Friday, May 21, 2010

groped yourself lately?

yah i asked? grab them bewbs and feel yourself up...thoroughly!!!!

i figured it'd be just as easy to post a fair-warning here to direct my new twitter followers toward, so come wednesday, there's no huge shocker from my knockers.

every wed, i participate w/ an awesome group of people on twitter who pass along the #boobiewed message. @boobiewed was created by @honey_is_evil & @shimmer418, two of the most wonderful women on twitter. they are driven to pass on a beautifully motivated message. and that message is simple.
don't forget to do your self-(breast)exams.
and in delivering this message, we have a lil fun. our avi's sport boobies...some people are bold enough to show their own breasties (mostly cleavage, but hey, don't judge). some portray animated mammories. some find tata's on the web & show them. but it's a "shock & awe" way to draw attention to the cause. we have people who support us who are fighters, survivors, friends & loved ones of those fighting & surviving, and we have friends & loved ones of those lost...there's not ONE person who helps spread the #boobiewed luv that hasn't been touched in some way by cancer.

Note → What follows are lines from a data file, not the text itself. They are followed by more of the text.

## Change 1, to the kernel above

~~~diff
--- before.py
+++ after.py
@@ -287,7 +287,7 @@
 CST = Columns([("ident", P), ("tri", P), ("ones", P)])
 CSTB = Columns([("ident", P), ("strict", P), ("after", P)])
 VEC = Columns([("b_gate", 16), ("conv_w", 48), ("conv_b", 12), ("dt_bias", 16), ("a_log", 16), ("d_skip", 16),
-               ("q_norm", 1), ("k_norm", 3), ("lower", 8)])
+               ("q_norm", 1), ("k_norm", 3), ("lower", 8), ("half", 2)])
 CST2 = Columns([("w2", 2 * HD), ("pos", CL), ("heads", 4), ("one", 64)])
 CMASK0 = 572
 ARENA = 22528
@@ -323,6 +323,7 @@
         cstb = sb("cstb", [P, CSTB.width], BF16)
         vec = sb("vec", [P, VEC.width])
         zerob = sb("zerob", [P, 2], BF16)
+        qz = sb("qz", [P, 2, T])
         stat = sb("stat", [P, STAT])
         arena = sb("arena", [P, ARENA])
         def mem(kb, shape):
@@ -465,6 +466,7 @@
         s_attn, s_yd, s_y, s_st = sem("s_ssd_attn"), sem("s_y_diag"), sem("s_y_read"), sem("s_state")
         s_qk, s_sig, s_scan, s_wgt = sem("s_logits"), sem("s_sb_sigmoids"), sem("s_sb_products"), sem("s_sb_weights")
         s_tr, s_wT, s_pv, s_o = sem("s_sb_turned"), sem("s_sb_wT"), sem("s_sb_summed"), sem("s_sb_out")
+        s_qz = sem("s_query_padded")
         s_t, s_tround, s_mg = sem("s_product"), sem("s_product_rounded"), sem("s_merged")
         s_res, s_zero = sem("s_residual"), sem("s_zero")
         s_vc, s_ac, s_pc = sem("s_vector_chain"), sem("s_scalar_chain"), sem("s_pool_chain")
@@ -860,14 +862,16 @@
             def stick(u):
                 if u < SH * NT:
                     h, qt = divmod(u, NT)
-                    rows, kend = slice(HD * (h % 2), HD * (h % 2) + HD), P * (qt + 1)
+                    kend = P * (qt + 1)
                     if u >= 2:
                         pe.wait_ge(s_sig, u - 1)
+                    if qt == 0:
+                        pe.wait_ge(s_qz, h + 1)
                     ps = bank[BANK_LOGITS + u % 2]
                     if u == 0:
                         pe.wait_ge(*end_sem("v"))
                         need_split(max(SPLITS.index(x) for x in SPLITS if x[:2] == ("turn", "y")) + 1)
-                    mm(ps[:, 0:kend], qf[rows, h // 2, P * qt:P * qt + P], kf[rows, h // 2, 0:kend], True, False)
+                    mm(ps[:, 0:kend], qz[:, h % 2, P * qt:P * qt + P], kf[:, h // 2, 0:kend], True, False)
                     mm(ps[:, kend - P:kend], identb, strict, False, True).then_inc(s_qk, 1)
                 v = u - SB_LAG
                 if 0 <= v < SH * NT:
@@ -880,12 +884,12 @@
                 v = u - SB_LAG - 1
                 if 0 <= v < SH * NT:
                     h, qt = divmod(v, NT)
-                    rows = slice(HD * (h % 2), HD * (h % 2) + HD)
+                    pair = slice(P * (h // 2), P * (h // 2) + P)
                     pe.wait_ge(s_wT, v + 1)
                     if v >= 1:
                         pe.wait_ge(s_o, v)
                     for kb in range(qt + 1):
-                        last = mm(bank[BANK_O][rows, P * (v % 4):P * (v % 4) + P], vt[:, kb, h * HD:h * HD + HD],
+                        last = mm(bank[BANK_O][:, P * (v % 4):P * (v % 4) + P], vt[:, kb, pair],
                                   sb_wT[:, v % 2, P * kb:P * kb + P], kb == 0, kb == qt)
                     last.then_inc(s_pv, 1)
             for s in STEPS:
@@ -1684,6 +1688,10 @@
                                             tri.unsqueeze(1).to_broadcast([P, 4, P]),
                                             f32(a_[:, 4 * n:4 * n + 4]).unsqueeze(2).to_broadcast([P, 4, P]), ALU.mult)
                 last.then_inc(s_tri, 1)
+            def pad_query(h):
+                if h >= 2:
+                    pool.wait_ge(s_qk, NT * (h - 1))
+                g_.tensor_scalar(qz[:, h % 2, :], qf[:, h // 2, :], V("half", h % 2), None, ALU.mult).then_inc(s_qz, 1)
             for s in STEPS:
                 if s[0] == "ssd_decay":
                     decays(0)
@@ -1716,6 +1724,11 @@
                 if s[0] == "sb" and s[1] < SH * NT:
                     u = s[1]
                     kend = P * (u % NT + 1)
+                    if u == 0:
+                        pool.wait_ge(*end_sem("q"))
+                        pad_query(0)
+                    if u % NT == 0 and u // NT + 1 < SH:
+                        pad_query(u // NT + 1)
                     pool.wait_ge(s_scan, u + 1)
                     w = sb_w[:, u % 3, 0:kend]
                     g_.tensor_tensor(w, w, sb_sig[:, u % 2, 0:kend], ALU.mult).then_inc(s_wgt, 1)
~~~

(by request, graphic provided by (& gifted to @boobiewed) by my lovely friend Liz ~ click to link directly to @boobiewed's website)

of course we do have some haters. we have some people who accuse us of being porn pushers. It's a small minority of people who don't understand nor do they want to. And they're entitled their opinions and i, of course, remind them of the option to unfollow me or block me if they wish. respectively, of course. i won't push my views (of boobs or about boobs) on to them unwillingly.

but every week the message is the same. EVERYONE, SELF EXAM!!!! early detection **is** our best defense. Fact is that breast cancer doesn't care if you're male or female...young or old. it doesn't care if you're rich or poor, it doesn't care about your race or your religion. It's an equal opportunist & will attempt to take your life...regardless of who you are...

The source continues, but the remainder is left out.